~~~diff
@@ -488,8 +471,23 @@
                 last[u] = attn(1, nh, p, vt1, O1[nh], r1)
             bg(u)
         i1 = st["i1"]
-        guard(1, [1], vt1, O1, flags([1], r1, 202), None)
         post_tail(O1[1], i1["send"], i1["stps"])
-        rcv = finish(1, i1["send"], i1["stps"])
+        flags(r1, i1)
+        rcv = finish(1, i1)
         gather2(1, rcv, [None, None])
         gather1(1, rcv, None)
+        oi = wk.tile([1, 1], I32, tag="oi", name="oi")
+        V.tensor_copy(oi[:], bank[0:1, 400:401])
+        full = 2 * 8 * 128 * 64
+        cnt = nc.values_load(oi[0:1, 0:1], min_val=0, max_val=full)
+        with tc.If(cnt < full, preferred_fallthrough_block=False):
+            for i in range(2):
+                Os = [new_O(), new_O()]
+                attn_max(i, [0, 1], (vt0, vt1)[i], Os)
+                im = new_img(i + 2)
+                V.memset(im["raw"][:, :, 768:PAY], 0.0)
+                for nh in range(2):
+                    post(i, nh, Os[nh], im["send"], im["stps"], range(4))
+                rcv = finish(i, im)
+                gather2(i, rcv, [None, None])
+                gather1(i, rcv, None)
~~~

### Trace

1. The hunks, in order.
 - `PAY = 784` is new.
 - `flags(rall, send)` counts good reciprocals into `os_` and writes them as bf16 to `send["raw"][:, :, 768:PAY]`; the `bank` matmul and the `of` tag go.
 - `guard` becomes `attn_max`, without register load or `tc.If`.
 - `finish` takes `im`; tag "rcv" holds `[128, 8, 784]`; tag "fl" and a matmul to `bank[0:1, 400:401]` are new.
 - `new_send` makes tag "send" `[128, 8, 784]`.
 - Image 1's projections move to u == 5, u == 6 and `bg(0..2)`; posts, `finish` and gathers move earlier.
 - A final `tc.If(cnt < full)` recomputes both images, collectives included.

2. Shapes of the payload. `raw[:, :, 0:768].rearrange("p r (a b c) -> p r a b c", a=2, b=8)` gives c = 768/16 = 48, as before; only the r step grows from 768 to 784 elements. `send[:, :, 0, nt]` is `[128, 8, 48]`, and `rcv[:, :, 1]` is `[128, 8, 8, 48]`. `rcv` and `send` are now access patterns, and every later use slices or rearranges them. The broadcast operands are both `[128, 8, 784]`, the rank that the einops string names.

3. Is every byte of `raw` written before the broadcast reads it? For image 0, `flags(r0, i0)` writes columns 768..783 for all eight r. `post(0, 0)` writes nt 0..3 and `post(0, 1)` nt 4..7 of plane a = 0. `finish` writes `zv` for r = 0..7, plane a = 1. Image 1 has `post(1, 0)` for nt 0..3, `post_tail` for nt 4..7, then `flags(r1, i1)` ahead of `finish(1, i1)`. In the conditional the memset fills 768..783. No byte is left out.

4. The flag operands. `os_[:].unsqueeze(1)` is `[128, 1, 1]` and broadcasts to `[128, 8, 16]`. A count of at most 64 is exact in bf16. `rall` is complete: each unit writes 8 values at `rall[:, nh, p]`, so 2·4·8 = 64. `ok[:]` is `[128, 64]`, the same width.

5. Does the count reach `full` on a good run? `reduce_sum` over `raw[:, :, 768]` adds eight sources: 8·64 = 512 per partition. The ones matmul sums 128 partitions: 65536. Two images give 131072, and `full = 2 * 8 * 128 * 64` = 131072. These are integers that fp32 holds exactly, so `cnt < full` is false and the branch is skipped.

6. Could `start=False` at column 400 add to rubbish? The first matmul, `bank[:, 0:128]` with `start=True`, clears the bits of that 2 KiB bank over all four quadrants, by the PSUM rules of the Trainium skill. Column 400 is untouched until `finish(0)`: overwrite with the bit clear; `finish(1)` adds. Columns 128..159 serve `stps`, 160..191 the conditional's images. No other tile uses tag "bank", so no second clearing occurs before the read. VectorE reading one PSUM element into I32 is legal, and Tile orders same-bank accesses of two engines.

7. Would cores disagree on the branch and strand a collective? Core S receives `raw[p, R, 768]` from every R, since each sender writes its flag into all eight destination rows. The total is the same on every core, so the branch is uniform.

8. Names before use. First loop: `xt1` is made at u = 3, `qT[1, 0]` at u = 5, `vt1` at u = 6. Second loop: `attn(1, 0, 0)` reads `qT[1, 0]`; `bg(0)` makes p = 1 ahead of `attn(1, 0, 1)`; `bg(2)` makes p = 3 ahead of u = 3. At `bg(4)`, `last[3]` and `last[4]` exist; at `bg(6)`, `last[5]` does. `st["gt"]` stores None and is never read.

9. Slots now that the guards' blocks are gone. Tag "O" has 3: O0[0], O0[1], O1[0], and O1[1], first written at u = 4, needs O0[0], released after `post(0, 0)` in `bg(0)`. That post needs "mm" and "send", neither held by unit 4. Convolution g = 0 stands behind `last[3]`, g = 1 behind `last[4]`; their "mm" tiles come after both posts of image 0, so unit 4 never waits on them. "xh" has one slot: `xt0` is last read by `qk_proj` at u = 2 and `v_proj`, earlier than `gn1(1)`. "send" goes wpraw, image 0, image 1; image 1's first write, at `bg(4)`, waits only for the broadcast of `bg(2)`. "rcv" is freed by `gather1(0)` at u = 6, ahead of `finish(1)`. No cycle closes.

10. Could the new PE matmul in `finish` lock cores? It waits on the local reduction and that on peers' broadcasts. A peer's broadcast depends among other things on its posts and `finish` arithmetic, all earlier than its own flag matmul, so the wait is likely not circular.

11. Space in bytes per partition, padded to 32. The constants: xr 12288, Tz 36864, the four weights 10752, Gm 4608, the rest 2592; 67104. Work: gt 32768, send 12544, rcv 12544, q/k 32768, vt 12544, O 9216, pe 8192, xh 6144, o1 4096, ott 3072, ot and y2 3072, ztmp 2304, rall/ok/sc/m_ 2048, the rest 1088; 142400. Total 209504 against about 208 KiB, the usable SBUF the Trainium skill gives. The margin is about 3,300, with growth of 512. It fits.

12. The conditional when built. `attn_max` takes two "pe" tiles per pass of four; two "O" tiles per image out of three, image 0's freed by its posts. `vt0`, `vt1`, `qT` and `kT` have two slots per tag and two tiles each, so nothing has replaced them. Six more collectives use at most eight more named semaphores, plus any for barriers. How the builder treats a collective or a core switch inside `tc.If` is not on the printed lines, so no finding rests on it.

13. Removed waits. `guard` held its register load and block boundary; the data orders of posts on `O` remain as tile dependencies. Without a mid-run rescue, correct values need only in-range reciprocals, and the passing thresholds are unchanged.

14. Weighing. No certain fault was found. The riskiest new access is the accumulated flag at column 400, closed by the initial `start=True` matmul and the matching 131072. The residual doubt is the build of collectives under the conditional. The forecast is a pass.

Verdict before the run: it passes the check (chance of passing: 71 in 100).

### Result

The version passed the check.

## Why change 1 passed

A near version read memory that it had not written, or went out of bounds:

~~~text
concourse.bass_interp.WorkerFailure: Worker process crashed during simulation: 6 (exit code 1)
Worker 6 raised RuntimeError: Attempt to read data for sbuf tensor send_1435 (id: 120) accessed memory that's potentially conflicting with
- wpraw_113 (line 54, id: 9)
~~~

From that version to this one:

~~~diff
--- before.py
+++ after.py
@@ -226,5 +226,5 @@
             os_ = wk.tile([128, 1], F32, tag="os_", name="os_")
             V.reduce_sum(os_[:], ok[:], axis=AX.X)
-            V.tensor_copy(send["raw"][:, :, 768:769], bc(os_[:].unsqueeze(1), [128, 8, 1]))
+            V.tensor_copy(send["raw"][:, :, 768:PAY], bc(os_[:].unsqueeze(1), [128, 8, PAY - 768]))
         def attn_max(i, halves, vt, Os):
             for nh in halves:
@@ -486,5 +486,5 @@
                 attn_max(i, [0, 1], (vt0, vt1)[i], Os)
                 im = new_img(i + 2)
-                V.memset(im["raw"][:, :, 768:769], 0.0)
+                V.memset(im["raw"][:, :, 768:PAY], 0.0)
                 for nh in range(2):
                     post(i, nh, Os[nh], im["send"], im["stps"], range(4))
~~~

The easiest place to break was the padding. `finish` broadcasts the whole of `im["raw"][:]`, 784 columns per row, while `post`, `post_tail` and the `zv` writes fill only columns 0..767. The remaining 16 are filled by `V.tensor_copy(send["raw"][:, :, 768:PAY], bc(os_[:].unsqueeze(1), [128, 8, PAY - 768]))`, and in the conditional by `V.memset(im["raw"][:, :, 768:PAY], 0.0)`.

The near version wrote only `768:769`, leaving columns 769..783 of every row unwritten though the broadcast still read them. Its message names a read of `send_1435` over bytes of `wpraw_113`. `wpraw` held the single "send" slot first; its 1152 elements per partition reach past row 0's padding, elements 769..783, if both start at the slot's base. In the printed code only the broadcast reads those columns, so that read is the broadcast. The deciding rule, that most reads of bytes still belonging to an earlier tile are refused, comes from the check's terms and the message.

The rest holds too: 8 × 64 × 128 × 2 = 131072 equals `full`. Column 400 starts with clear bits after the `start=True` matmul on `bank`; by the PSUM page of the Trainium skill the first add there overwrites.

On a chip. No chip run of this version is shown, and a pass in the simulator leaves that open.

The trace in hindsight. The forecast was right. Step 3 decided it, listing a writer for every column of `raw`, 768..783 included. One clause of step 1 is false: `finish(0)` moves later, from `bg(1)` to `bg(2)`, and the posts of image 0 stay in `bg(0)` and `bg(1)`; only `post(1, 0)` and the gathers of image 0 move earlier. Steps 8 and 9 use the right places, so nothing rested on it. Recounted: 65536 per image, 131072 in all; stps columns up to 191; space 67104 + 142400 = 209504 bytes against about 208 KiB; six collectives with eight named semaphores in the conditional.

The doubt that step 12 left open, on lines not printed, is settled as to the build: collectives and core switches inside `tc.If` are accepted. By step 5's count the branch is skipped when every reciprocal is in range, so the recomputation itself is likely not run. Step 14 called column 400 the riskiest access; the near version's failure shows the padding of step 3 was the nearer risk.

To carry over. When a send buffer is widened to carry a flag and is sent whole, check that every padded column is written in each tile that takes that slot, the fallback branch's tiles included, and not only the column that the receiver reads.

* **Exercise objective**: Reproduce the lines of the entries above from the one with "4. The flag" to the one with "5. Does the", both included, exactly and without any other line.

* **Task answer**:
4. The flag operands. `os_[:].unsqueeze(1)` is `[128, 1, 1]` and broadcasts to `[128, 8, 16]`. A count of at most 64 is exact in bf16. `rall` is complete: each unit writes 8 values at `rall[:, nh, p]`, so 2·4·8 = 64. `ok[:]` is `[128, 64]`, the same width.

5. Does the count reach `full` on a good run? `reduce_sum` over `raw[:, :, 768]` adds eight sources: 8·64 = 512 per partition. The ones matmul sums 128 partitions: 65536. Two images give 131072, and `full = 2 * 8 * 128 * 64` = 131072. These are integers that fp32 holds exactly, so `cnt < full` is false and the branch is skipped.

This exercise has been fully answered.